Exercise requirements
Go through the following data and transcribe exactly the stretch of lines from the one holding "## What was not expected of the hardware" to the one holding "- A block transpose", both included.

(Stored entries)
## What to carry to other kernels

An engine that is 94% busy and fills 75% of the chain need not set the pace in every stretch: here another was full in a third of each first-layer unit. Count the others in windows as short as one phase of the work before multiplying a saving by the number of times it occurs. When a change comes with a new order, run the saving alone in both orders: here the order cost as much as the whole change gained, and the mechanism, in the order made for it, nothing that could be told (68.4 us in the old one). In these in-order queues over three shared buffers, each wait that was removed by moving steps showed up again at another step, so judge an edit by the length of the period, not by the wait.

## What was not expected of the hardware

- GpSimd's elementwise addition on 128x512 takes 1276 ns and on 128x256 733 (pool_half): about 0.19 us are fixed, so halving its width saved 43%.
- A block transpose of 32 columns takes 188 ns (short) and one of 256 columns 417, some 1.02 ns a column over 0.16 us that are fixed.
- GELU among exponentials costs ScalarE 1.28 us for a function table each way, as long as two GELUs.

Task result
## What was not expected of the hardware

- GpSimd's elementwise addition on 128x512 takes 1276 ns and on 128x256 733 (pool_half): about 0.19 us are fixed, so halving its width saved 43%.
- A block transpose of 32 columns takes 188 ns (short) and one of 256 columns 417, some 1.02 ns a column over 0.16 us that are fixed.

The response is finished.